Faced with the task of rescuing his son from apocalyptic fantasies, his daughter from the clutches of suburbia, and his wife from her increasingly apparent desire to leave him, Don convinces himself that the only way to save the world he’s created is . . . to throw the biggest party of his life. Will anyone show up?

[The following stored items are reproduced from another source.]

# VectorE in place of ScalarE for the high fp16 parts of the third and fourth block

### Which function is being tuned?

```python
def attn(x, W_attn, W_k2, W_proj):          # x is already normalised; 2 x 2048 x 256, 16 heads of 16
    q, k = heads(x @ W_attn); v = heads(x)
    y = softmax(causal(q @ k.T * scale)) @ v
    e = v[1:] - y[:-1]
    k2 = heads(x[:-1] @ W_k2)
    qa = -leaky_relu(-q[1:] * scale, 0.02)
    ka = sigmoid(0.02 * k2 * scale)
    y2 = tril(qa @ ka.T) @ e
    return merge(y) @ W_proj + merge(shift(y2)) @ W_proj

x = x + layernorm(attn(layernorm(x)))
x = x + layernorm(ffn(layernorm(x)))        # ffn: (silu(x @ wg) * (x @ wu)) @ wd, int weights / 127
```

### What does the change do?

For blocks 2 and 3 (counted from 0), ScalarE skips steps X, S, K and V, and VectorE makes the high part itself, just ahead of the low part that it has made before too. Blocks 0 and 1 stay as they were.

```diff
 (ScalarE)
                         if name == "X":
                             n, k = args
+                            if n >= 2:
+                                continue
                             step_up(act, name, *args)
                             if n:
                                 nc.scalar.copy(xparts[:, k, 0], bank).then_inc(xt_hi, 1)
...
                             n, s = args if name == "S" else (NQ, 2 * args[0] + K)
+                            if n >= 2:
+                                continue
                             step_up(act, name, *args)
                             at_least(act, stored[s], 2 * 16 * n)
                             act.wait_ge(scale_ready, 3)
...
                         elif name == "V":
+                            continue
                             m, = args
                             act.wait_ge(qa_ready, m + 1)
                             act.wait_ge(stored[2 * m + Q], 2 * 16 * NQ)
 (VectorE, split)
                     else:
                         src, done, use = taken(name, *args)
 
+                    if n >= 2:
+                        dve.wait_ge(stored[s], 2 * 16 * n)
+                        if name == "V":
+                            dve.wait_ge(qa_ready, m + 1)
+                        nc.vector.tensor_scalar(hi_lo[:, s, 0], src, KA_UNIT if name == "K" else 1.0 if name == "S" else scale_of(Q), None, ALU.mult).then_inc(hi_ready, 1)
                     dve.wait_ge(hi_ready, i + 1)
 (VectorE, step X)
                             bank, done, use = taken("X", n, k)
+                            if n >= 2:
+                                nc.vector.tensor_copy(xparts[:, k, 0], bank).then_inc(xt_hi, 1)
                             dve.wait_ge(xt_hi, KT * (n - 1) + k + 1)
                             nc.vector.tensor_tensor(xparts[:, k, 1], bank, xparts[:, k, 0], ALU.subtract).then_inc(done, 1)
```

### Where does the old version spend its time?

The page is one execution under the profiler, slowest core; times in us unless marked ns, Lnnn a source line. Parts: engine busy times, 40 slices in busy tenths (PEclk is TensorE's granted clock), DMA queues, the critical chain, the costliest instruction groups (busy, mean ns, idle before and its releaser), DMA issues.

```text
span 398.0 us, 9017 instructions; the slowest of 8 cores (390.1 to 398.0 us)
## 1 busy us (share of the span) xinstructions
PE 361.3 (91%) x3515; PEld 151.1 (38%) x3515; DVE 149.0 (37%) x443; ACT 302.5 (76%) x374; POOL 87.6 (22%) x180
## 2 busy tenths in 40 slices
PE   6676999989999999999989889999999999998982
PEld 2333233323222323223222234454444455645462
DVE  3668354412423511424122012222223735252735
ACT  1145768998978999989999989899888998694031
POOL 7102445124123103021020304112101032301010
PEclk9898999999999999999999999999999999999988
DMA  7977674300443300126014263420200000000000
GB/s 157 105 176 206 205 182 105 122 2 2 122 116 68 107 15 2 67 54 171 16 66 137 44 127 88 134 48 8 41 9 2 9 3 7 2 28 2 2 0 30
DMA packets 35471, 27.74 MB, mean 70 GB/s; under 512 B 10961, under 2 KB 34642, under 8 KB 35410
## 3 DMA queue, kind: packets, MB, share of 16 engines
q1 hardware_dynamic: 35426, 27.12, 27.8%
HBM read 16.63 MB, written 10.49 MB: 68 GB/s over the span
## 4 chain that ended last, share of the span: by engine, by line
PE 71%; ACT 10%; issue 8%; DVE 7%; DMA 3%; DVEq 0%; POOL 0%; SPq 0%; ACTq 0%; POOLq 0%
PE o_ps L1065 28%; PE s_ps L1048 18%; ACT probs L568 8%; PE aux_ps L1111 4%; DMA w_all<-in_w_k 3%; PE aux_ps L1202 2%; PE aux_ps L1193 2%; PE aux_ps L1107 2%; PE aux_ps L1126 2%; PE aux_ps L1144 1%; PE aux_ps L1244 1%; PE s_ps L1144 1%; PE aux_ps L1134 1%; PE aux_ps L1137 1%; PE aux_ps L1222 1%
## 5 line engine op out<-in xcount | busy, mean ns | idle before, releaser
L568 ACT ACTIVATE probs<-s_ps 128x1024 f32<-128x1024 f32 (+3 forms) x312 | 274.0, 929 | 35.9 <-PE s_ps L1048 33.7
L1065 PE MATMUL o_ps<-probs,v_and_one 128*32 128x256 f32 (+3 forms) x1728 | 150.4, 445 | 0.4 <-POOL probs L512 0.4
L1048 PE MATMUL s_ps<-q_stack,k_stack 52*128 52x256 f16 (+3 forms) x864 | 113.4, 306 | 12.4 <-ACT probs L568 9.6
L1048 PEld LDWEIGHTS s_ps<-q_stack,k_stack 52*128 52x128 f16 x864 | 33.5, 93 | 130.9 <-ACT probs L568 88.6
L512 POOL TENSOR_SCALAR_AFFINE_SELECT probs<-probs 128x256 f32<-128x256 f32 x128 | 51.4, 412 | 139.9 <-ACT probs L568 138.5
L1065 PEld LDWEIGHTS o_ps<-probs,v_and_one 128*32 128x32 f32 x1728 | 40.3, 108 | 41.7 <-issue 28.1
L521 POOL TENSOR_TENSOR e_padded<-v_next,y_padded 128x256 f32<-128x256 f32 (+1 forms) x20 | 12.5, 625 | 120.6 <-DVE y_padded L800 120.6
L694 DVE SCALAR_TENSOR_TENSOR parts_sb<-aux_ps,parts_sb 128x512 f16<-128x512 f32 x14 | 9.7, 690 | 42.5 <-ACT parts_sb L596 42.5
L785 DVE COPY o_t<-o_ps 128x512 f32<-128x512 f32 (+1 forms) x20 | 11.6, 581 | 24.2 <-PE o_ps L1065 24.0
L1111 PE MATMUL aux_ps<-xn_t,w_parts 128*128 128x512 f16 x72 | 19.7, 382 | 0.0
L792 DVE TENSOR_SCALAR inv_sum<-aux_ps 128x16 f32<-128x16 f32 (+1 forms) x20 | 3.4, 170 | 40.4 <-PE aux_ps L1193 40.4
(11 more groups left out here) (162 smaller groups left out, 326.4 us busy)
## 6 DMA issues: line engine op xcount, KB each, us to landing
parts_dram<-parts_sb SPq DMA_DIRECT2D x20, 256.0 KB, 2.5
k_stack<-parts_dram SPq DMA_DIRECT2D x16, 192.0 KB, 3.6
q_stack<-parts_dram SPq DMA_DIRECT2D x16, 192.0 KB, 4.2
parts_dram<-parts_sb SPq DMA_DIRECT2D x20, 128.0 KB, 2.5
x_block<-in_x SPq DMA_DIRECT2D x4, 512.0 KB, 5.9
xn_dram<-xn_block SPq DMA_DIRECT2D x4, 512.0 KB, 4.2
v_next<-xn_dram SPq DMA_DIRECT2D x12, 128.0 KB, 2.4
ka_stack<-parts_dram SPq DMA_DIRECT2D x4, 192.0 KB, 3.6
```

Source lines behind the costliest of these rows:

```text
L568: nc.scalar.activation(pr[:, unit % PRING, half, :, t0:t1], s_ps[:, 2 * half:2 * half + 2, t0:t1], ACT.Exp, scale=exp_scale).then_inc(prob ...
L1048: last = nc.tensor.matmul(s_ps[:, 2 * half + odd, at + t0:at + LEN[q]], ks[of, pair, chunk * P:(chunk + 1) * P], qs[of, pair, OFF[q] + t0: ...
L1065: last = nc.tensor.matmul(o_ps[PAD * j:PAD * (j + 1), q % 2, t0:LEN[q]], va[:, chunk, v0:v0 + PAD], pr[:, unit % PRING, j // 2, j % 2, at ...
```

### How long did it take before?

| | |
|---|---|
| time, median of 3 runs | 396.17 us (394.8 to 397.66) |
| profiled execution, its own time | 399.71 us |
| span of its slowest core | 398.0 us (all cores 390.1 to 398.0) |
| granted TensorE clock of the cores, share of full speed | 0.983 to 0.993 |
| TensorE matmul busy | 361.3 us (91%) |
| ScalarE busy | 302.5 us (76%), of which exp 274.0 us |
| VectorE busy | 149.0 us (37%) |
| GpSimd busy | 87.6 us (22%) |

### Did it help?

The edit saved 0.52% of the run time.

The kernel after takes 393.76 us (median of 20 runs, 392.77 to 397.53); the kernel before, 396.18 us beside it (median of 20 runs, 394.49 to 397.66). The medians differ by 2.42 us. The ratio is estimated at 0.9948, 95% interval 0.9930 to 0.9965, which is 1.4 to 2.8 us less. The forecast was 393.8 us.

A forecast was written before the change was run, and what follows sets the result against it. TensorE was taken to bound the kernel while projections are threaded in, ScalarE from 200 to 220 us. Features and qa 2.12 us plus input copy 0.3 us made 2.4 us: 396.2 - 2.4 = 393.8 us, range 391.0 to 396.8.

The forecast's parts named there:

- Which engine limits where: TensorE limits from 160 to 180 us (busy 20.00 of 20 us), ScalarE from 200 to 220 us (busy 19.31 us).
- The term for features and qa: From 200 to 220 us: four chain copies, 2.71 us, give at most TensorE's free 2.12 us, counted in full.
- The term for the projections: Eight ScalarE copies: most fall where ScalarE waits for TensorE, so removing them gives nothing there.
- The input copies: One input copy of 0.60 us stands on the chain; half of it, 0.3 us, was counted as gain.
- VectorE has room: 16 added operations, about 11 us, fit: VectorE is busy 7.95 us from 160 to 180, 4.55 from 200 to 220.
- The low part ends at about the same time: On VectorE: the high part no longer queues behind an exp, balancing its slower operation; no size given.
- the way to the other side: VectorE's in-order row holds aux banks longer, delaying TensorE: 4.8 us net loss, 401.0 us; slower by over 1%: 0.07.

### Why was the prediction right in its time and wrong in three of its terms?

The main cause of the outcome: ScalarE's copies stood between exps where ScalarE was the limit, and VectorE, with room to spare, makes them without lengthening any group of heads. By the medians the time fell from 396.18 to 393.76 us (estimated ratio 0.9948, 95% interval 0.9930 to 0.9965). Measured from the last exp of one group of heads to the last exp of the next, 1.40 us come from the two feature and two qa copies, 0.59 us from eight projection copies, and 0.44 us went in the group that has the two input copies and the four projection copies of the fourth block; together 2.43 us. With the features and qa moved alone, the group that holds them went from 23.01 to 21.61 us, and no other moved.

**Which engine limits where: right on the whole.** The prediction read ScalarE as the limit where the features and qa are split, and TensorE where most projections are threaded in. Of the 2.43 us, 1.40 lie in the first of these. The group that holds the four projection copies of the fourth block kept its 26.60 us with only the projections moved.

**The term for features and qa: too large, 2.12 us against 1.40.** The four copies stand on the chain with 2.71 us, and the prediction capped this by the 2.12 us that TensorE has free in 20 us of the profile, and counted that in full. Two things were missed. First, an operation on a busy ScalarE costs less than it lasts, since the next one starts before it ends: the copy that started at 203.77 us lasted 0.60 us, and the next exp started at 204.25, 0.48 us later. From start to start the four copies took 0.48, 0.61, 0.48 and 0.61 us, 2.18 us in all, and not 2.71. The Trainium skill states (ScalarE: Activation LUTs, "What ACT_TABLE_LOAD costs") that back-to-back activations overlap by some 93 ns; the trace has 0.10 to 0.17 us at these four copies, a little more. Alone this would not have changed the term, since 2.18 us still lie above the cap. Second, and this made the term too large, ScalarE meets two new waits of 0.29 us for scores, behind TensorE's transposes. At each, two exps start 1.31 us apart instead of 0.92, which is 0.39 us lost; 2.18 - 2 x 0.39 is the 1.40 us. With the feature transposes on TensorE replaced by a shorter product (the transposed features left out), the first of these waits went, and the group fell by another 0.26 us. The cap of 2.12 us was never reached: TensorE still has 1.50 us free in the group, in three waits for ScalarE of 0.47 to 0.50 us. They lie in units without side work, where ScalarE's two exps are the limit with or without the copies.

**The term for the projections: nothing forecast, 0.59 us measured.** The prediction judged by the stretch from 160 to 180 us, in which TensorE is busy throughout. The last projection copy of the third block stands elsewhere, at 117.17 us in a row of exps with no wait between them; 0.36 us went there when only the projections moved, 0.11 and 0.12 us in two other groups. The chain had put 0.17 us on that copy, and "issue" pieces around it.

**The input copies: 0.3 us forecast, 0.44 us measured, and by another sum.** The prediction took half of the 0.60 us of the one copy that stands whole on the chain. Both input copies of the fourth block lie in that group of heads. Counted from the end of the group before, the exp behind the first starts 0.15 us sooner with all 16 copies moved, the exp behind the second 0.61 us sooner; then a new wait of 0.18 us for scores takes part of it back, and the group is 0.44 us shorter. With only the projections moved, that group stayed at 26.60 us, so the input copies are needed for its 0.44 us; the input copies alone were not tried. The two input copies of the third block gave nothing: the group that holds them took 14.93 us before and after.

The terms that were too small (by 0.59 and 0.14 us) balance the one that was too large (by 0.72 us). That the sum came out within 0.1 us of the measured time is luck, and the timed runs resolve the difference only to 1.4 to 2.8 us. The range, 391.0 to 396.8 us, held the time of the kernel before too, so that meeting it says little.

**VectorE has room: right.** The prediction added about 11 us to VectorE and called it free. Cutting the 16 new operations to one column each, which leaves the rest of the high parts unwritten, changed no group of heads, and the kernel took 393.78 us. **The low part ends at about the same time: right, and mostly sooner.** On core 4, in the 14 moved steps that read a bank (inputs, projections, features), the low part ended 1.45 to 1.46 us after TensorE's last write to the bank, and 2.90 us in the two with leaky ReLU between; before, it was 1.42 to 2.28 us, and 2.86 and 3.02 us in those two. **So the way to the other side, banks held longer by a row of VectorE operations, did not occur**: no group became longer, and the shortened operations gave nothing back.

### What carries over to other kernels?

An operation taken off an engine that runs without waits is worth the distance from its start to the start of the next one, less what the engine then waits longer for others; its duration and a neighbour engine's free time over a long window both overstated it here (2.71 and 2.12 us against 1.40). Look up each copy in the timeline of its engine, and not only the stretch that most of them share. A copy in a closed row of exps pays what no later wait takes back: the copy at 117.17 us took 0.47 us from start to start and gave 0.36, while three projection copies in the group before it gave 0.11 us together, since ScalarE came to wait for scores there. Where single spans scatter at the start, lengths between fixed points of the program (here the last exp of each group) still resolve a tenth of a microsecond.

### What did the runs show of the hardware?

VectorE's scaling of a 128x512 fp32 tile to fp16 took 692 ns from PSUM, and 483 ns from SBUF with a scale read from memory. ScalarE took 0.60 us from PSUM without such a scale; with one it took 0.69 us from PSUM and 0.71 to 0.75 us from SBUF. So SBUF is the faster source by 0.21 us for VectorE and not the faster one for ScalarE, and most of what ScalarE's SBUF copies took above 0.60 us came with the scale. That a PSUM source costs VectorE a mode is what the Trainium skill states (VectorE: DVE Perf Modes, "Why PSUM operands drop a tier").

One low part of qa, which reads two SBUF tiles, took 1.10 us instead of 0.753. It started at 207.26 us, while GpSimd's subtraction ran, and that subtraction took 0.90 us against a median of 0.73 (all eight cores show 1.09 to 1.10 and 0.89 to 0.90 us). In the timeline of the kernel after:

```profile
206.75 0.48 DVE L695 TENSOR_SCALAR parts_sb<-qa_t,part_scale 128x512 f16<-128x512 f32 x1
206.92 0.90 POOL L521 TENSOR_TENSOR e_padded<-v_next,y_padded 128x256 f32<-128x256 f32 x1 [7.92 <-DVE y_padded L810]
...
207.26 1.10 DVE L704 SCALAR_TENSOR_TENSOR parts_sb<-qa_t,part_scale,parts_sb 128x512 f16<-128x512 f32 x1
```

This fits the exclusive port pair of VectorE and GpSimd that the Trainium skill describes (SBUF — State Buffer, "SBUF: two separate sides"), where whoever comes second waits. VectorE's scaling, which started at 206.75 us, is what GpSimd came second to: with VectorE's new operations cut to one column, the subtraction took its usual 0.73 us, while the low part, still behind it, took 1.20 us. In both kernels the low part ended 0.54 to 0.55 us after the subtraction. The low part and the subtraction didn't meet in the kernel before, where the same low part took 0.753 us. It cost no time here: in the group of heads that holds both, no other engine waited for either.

From the acclaimed young author of Submarine, Wild Abandon is a strange and wonderful look at love—familial and romantic, returned and rebuffed—and the people and places we choose to call home.
PUBLISHERS WEEKLY
In his semiamusing second novel, Dunthorne (Submarine) once again saddles children with problematic parents. Eleven-year-old Albert and 17-year-old Kate chafe under the attention of their father, Don, and mother, Freya, who have founded a self-sustaining commune called Blaen-y-Llyn in South Wales. Home-schooled Kate yearns to be normal and forces her parents to enroll her in the local school, while Albert, obsessed with end times, is actively planning for the apocalypse. Meanwhile, the shrinking community is falling apart; Freya is thinking about taking Albert and leaving Don; and Kate moves in with her boyfriend's middle-class family. As a last ditch attempt to hold everything together, Don throws a rave and invites the local townsfolk. Dunthorne proves himself an equal opportunity satirist of both neo-hippie and petit bourgeois pretensions: after suffering a nervous breakdown, commune cofounder Patrick has a difficult time readjusting to the outside world, and Kate's boyfriend's father seems to have an agenda for Kate. Dunthorne revels in all the indignities his back-to-the-land characters have to endure, even returning to the early '90s recession to dramatize the commune's founding. Yet the satire is disappointingly uneven, and the uniformly unpleasant characterizations leave a sour aftertaste.